Explanation of Responses:

Id Content
F1 On August 7, 2025, the previously announced transactions contemplated by the transaction agreement, dated as of July 7, 2024 ("Transaction Agreement"), by and among: Skydance Media, LLC ("Skydance"), Paramount Global, Paramount Skydance Corporation (f/k/a New Pluto Global, Inc.) ("Paramount Skydance"), and the other parties thereto were completed. Pursuant to the terms of the Transaction Agreement, in a series of transactions, each of Paramount Global and Skydance merged into subsidiaries of Paramount Skydance.
F2 Represents the disposition of shares of Paramount Global common stock and the acquisition of shares of Paramount Skydance common stock. Pursuant to the terms of the Transaction Agreement, each share of Paramount Global Class B common stock converted into the right to receive one share of Paramount Skydance Class B common stock, or at the election of the holder of such share, cash in the amount of $15.00 per share, subject to pro ration as set forth in the Transaction Agreement.
F3 Represents the number of shares of Paramount Skydance common stock beneficially owned following the transactions described herein.
F4 Represents the disposition of Paramount Global restricted share units ("RSUs") and the acquisition of Paramount Skydance RSUs assumed by Paramount Skydance pursuant to the terms of the Transaction Agreement.
F5 These RSUs will vest on March 1, 2026, and a corresponding number of shares of Class B common stock, net of any shares withheld by the Issuer to satisfy tax liability incident to the vesting of the RSUs, will be delivered on each vest date.

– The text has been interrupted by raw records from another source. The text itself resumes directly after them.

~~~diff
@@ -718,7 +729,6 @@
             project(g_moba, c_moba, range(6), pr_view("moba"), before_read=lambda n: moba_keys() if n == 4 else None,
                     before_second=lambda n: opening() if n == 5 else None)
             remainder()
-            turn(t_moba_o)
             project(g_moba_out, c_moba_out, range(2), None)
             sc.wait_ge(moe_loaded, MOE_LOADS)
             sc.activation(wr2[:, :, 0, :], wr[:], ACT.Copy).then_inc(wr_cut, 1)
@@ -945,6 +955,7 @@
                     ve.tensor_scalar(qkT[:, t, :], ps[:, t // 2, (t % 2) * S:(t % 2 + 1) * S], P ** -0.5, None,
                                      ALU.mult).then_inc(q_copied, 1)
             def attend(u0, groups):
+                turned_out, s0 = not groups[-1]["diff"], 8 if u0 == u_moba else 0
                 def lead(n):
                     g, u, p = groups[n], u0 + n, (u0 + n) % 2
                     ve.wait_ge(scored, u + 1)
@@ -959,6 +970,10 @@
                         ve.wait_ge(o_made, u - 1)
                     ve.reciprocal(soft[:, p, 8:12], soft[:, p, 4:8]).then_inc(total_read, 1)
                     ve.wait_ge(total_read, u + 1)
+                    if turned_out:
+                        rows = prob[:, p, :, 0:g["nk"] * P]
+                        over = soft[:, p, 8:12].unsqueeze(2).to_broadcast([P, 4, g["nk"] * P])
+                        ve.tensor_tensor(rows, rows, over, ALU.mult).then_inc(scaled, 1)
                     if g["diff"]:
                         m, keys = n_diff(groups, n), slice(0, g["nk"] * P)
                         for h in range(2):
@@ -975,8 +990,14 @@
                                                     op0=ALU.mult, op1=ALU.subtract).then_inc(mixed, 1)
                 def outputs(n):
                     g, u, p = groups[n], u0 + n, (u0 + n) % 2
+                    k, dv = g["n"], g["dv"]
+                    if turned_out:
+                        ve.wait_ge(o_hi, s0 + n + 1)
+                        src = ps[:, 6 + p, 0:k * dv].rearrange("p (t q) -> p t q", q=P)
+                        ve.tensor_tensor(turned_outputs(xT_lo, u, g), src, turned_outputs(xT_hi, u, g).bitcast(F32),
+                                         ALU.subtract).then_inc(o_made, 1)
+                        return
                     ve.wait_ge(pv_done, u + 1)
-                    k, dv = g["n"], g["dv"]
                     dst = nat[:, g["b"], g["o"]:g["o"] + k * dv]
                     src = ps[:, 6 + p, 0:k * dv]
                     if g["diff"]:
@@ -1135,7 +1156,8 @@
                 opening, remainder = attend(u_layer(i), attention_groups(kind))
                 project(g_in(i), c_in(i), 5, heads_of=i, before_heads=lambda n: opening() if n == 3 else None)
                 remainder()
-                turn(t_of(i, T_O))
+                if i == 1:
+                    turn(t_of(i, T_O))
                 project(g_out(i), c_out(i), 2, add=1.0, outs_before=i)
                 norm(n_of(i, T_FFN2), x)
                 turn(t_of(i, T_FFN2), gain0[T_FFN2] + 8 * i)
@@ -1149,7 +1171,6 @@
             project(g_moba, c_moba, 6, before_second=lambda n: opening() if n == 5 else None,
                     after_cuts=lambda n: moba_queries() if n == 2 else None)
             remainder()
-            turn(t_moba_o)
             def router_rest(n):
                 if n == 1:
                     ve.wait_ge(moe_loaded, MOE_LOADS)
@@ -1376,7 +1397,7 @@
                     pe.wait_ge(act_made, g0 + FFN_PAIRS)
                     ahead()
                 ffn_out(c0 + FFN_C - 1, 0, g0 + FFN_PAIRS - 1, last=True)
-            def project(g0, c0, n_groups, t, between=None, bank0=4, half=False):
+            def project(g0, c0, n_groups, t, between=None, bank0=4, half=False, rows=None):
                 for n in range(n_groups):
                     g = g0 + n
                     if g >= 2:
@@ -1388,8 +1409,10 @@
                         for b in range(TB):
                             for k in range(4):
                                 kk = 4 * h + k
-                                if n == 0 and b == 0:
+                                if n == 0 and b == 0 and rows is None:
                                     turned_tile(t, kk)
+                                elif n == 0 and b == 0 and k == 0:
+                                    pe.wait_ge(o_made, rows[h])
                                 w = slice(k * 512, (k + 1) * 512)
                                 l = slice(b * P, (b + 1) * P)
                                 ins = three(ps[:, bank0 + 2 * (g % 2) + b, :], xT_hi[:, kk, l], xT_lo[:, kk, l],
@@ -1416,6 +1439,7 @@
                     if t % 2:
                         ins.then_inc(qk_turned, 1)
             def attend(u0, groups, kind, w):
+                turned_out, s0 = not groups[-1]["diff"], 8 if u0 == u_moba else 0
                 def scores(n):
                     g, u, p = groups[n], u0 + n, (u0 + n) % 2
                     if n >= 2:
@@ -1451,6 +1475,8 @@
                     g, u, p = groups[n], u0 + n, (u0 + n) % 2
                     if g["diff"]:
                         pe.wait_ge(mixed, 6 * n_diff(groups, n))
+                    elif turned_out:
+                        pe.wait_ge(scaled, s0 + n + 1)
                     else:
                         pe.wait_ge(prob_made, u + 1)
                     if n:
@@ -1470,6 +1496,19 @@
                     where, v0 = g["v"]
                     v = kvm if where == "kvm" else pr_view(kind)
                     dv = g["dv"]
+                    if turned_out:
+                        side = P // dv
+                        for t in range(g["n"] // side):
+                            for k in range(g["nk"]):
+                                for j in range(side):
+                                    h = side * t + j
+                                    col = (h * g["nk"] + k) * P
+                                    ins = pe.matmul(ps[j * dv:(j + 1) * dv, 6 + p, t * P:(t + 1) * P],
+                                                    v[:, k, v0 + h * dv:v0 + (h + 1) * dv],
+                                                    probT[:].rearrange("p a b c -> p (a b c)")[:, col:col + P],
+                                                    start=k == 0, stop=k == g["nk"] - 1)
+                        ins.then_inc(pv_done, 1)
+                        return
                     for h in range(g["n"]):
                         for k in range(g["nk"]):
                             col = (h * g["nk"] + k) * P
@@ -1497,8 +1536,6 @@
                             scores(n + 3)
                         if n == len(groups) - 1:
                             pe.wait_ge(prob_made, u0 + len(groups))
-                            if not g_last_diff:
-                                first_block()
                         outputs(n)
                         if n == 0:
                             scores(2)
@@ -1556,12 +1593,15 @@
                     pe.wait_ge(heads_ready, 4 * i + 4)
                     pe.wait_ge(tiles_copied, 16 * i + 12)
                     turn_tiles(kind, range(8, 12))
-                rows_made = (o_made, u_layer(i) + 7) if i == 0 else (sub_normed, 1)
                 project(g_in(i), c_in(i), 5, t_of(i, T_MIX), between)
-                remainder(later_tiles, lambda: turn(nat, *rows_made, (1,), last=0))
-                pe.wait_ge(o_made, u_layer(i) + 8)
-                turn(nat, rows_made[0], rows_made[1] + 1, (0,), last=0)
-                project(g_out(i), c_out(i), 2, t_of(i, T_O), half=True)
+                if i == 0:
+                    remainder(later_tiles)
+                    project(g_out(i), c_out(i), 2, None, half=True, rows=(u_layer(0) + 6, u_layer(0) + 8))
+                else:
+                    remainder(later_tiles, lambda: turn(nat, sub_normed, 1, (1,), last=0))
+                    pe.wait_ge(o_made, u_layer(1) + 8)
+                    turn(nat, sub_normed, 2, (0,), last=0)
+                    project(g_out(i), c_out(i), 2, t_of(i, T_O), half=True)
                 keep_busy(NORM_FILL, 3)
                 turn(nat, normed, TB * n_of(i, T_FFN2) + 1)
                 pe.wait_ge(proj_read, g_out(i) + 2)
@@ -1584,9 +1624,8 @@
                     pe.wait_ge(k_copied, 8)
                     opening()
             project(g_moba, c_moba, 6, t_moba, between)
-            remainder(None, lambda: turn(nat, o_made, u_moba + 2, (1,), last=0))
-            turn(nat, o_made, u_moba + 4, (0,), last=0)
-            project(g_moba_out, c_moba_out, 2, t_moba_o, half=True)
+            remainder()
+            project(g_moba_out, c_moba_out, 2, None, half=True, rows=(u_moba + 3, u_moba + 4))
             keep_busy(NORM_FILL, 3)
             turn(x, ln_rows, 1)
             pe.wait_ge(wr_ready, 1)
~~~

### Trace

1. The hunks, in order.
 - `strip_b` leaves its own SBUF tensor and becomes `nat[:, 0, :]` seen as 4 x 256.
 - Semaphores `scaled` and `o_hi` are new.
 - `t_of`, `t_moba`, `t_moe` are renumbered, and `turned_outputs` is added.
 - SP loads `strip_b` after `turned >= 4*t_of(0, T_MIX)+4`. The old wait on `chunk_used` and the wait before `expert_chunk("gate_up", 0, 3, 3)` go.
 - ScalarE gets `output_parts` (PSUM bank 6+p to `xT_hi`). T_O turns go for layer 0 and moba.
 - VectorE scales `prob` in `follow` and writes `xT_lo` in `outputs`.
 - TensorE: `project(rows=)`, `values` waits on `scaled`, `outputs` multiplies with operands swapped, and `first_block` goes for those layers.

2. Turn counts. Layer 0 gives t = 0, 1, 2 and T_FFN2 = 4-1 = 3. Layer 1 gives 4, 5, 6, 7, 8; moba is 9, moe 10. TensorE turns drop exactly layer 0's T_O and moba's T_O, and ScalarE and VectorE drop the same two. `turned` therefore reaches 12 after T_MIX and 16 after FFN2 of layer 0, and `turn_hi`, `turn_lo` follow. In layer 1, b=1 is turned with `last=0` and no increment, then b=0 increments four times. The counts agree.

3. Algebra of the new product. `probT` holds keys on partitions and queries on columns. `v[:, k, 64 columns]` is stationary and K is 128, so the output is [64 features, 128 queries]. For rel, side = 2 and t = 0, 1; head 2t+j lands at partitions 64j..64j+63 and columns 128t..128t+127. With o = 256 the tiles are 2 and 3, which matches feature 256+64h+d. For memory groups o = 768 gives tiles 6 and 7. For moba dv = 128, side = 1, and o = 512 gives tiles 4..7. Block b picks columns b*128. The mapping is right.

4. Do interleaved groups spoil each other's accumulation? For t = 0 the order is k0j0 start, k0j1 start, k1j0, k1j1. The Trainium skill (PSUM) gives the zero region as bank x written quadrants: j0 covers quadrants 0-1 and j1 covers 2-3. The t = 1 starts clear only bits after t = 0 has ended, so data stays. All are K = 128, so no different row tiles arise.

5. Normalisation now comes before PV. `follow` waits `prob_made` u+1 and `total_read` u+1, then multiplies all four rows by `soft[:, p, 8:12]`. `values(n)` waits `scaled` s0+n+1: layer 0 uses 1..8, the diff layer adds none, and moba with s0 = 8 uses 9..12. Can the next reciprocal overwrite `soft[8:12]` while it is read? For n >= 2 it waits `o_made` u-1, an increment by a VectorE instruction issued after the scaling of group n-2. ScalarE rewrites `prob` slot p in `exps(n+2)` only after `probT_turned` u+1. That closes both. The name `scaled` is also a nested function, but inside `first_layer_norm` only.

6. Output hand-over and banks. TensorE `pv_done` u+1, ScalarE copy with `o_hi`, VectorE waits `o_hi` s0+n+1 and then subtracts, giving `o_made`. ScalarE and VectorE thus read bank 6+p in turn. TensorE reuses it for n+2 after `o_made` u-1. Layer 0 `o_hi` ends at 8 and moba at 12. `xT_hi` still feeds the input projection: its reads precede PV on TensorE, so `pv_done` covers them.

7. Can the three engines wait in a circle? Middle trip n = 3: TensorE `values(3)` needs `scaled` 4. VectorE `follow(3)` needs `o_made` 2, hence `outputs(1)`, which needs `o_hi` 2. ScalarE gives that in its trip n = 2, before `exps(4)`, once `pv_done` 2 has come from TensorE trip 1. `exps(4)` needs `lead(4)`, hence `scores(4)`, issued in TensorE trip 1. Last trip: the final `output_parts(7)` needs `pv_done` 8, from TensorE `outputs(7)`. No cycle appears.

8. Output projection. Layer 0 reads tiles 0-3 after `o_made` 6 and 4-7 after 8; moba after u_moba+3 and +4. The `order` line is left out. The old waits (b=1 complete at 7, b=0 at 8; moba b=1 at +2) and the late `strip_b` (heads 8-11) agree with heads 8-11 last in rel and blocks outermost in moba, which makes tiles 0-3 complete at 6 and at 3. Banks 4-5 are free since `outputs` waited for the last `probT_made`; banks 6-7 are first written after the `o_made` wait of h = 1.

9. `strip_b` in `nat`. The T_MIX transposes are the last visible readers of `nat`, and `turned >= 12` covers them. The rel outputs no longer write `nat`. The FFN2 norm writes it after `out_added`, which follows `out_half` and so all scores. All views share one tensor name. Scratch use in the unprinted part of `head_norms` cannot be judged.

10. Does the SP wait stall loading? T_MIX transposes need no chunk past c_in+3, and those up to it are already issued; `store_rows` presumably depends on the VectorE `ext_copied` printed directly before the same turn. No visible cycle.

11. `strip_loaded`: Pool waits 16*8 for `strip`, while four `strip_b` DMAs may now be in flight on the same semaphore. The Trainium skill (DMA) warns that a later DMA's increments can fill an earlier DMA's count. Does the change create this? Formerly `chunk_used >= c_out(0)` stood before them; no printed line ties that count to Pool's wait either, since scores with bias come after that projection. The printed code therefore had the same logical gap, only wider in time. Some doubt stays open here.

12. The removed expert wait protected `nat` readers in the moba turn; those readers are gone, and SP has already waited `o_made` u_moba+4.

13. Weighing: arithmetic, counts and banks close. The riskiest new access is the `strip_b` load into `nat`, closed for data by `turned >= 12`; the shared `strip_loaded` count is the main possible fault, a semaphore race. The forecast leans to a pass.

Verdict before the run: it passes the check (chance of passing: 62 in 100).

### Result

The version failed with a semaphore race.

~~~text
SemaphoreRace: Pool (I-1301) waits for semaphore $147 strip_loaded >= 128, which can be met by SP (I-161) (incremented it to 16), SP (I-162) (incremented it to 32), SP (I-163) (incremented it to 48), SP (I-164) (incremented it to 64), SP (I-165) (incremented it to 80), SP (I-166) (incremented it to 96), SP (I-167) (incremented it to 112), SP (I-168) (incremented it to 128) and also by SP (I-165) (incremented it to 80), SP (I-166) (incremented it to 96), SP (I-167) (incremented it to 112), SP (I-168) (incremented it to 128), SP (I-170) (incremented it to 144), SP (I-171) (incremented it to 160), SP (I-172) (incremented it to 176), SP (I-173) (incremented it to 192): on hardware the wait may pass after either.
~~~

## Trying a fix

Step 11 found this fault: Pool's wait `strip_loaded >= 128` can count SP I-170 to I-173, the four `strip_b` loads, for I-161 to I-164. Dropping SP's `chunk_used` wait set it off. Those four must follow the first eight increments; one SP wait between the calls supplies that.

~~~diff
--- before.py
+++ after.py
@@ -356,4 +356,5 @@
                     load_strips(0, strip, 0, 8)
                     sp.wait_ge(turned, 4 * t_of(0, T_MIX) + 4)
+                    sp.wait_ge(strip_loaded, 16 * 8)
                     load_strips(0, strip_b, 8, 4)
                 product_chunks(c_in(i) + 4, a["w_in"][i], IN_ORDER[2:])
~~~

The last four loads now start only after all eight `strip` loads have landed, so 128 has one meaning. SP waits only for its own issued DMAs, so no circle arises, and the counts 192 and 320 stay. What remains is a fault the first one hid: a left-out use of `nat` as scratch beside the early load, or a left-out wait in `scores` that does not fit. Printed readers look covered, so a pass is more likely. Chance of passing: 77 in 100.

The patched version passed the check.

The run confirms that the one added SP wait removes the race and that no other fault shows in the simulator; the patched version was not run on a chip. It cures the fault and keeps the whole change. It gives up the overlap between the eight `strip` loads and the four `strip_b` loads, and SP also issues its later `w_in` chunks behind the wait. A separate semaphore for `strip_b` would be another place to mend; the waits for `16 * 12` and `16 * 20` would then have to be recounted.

F6 These RSUs will vest in two equal annual installments beginning on March 1, 2026, and a corresponding number of shares of Class B common stock, net of any shares withheld by the Issuer to satisfy tax liability incident to the vesting of the RSUs, will be delivered on each vest date.
F7 These RSUs will vest in two equal installments on each of June 12, 2026 and June 4, 2027, and a corresponding number of shares of Class B common stock, net of any shares withheld by the Issuer to satisfy tax liability incident to the vesting of the RSUs, will be delivered on each vest date.
F8 These RSUs will vest in three equal annual installments beginning on March 1, 2026, and a corresponding number of shares of Class B common stock, net of any shares withheld by the Issuer to satisfy tax liability incident to the vesting of the RSUs, will be delivered on each vest date.
F9 Represents Paramount Global performance share units that converted into time-based RSUs pursuant to the terms of the Transaction Agreement.
F10 These RSUs will vest on February 28, 2026, and a corresponding number of shares of Class B common stock, net of any shares withheld by the Issuer to satisfy tax liability incident to the vesting of the RSUs, will be delivered on each vest date.
F11 These RSUs will vest on February 28, 2027, and a corresponding number of shares of Class B common stock, net of any shares withheld by the Issuer to satisfy tax liability incident to the vesting of the RSUs, will be delivered on each vest date.